When they reached Tesco’s he did not go in. The brands and bright lights troubled him, and as she made all the purchases he had no function within anyhow. So on dry days he stayed outside with the empty shopping bag if it wasn’t too cold. When the weather was miserable he waited for her just inside the door beside the off-licence counter. When he first began to come with her after retiring, the off-licence assistants used to bother him by asking if they could help. As he said, ‘No thanks,’ he wanted to tell them that he never drank in the house. Only at Christmas did they have drink in the house and that was for other people, if they came. The last bottles were now three Christmases old, for people no longer visited them at Christmas, which was far more convenient. They went round to the Royal as usual Christmas Day. Denis still kept Sunday hours on Christmas Day. Though it was only the new assistants in the off-licence who ever noticed him on bad days now, he still preferred to wait for her outside with the shopping bag against the Special Offers pasted in the glass. By that time he would have already reached the farm between the lak
es while walking with her, and was ready for work.
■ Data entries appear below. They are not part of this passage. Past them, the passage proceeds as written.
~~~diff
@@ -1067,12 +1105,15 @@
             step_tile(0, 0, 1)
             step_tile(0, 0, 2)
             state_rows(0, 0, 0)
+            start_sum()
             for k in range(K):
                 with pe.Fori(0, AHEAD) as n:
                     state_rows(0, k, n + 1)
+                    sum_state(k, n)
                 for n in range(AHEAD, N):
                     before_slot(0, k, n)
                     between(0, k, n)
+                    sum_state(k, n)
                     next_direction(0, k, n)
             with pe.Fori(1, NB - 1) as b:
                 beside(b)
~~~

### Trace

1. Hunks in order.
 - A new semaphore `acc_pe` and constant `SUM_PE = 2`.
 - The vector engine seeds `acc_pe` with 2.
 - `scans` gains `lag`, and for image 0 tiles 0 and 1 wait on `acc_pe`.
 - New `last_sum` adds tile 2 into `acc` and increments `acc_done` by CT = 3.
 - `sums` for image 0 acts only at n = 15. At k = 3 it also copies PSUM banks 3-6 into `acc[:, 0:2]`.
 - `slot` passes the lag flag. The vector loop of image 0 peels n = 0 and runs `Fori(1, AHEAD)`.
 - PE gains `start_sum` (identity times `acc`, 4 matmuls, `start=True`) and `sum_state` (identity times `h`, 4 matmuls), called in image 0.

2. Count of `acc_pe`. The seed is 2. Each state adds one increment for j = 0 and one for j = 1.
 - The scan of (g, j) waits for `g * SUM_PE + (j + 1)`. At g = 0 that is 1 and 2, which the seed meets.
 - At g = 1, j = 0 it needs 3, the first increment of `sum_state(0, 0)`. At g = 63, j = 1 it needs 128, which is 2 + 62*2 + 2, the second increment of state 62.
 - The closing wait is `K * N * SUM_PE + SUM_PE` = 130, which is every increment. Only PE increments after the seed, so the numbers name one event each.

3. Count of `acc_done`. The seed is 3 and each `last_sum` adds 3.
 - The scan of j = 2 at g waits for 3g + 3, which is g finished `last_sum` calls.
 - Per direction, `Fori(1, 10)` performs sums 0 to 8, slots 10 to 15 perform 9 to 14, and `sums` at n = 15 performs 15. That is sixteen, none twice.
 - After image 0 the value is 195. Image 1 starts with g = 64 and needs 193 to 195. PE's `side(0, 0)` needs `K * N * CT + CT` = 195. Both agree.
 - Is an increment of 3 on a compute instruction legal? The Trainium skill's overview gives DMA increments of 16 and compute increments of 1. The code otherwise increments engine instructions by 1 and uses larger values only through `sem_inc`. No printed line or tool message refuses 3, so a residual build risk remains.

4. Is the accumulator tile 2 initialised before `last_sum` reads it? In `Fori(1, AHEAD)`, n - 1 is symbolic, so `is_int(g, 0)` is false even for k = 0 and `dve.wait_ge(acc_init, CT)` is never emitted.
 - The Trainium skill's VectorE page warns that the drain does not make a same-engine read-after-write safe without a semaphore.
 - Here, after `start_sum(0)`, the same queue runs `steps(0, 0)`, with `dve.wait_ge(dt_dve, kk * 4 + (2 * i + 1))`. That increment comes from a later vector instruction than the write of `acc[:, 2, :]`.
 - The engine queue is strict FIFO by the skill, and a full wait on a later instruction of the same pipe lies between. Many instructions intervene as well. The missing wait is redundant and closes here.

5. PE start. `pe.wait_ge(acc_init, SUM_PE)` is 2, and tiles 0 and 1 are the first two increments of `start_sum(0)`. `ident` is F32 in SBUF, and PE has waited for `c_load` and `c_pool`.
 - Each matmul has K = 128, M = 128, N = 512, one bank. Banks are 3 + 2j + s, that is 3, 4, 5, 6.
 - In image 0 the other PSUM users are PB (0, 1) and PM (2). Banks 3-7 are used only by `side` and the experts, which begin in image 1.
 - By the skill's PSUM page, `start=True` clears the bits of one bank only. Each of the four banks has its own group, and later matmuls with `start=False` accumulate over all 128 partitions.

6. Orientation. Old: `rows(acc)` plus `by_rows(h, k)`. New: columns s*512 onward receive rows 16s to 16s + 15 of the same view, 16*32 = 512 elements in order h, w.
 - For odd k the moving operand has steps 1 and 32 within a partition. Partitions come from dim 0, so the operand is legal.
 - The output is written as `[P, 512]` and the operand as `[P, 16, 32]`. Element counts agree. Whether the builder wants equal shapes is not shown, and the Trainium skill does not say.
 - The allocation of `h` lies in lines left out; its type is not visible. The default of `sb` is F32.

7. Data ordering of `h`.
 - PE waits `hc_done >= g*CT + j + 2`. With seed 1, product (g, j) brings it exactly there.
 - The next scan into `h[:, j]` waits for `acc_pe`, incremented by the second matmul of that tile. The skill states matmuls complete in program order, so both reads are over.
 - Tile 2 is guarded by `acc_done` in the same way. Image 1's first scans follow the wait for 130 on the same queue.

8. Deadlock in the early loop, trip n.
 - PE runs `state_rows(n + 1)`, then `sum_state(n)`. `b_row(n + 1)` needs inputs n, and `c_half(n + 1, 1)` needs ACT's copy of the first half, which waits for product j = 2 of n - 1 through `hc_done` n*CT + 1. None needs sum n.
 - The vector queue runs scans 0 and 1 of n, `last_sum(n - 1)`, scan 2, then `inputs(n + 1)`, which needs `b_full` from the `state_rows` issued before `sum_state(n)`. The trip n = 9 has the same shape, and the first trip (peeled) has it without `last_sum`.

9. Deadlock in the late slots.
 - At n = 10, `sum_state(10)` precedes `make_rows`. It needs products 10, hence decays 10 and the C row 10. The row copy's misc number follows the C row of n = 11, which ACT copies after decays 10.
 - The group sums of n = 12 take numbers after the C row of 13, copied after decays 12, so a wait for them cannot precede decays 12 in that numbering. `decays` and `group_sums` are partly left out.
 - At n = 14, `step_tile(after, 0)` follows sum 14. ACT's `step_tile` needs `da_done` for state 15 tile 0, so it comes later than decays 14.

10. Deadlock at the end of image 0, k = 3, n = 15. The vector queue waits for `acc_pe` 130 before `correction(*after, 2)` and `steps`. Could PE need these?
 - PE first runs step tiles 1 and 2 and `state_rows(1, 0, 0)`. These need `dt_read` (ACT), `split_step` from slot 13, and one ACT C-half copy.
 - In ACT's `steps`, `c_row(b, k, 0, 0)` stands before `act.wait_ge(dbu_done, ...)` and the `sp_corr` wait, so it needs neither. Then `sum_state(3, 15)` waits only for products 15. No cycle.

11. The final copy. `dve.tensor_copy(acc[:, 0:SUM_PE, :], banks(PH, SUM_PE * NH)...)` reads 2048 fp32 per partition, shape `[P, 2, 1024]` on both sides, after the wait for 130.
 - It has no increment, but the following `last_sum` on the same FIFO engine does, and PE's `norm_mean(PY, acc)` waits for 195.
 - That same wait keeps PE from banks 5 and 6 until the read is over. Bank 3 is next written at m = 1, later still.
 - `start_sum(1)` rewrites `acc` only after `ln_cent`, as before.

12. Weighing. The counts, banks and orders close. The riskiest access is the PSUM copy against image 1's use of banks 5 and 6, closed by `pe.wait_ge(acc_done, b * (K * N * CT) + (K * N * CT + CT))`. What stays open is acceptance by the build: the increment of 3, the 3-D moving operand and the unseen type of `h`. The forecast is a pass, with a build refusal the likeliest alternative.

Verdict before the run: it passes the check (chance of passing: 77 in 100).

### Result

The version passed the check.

The farm that they lost when they came to London he’d won back almost completely since he retired. He’d been dismayed when he retired as caretaker of the Sir John Cass School to find how much the farm had run down in the years he’d been a school caretaker. Drains were choked. The fields were full of rushes. The garden had gone wild, and the hedges were invading the fields. But he was too old a hand to rush at things. Each day he set himself a single task. The stone wall was his pride, perhaps because it was the beginning. There were no limits before the wall was built. Everything looked impossible. A hundred hands seemed needed. But after the wall was built he cleared the weeds and bushes that had overgrown the front garden, cut away the egg bushes from the choked whitethorns, pruned the whitethorns so that they thickened. Now between wall and whitethorn hedge the front garden ran, and he’d gone out from there, task by single task.